*** Block opens ***

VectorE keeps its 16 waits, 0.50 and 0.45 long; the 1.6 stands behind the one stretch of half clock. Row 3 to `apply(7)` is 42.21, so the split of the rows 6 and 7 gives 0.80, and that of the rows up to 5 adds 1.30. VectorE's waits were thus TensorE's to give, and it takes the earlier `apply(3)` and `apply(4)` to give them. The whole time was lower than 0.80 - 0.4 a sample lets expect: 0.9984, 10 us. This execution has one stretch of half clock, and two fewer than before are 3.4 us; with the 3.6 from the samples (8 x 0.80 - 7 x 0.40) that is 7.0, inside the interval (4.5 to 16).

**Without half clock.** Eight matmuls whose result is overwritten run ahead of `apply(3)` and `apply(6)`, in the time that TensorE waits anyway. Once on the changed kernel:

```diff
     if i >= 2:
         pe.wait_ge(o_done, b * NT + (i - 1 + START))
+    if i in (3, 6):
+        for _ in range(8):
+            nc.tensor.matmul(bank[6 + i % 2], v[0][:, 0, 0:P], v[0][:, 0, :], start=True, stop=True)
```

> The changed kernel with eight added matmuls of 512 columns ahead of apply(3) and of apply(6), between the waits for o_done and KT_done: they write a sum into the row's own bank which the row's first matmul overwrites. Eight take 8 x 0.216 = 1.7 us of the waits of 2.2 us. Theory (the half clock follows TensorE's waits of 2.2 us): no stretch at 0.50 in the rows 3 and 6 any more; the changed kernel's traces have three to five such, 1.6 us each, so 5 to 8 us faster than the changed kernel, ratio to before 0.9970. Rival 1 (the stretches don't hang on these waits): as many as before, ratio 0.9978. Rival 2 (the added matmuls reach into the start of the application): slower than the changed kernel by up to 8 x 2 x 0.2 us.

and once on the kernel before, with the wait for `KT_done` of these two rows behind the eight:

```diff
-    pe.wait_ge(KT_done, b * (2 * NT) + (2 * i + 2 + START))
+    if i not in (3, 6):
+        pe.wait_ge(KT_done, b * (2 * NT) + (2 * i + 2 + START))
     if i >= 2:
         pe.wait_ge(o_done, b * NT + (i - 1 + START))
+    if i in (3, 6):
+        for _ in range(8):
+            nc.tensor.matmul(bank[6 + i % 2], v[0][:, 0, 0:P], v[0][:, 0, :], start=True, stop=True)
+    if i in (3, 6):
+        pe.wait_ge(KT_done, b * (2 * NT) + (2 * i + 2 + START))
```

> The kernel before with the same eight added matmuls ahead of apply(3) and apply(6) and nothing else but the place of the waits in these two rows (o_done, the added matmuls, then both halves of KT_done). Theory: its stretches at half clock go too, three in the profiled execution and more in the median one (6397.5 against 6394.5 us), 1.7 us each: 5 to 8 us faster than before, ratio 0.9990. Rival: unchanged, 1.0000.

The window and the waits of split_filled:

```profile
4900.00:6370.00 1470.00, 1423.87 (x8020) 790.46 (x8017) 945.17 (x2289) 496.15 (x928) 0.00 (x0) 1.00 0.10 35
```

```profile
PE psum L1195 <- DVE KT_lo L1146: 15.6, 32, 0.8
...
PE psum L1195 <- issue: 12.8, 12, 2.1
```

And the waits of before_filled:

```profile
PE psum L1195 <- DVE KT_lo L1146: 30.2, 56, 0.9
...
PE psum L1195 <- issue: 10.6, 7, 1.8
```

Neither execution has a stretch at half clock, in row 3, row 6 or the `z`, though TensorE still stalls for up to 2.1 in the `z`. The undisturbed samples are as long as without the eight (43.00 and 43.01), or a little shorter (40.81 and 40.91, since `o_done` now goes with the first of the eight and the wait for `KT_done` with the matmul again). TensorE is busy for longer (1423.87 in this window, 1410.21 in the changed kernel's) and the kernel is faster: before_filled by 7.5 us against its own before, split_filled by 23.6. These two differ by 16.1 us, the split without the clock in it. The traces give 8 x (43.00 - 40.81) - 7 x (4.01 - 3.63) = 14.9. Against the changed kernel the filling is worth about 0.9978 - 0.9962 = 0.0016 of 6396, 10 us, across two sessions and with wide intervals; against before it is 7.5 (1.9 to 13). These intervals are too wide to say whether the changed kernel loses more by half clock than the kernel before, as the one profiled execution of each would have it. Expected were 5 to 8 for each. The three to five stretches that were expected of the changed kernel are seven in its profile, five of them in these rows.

*** Block closes ***

Requirement: Your answer should consist of all lines above that include the string "time".

Response:
VectorE keeps its 16 waits, 0.50 and 0.45 long; the 1.6 stands behind the one stretch of half clock. Row 3 to `apply(7)` is 42.21, so the split of the rows 6 and 7 gives 0.80, and that of the rows up to 5 adds 1.30. VectorE's waits were thus TensorE's to give, and it takes the earlier `apply(3)` and `apply(4)` to give them. The whole time was lower than 0.80 - 0.4 a sample lets expect: 0.9984, 10 us. This execution has one stretch of half clock, and two fewer than before are 3.4 us; with the 3.6 from the samples (8 x 0.80 - 7 x 0.40) that is 7.0, inside the interval (4.5 to 16).
**Without half clock.** Eight matmuls whose result is overwritten run ahead of `apply(3)` and `apply(6)`, in the time that TensorE waits anyway. Once on the changed kernel:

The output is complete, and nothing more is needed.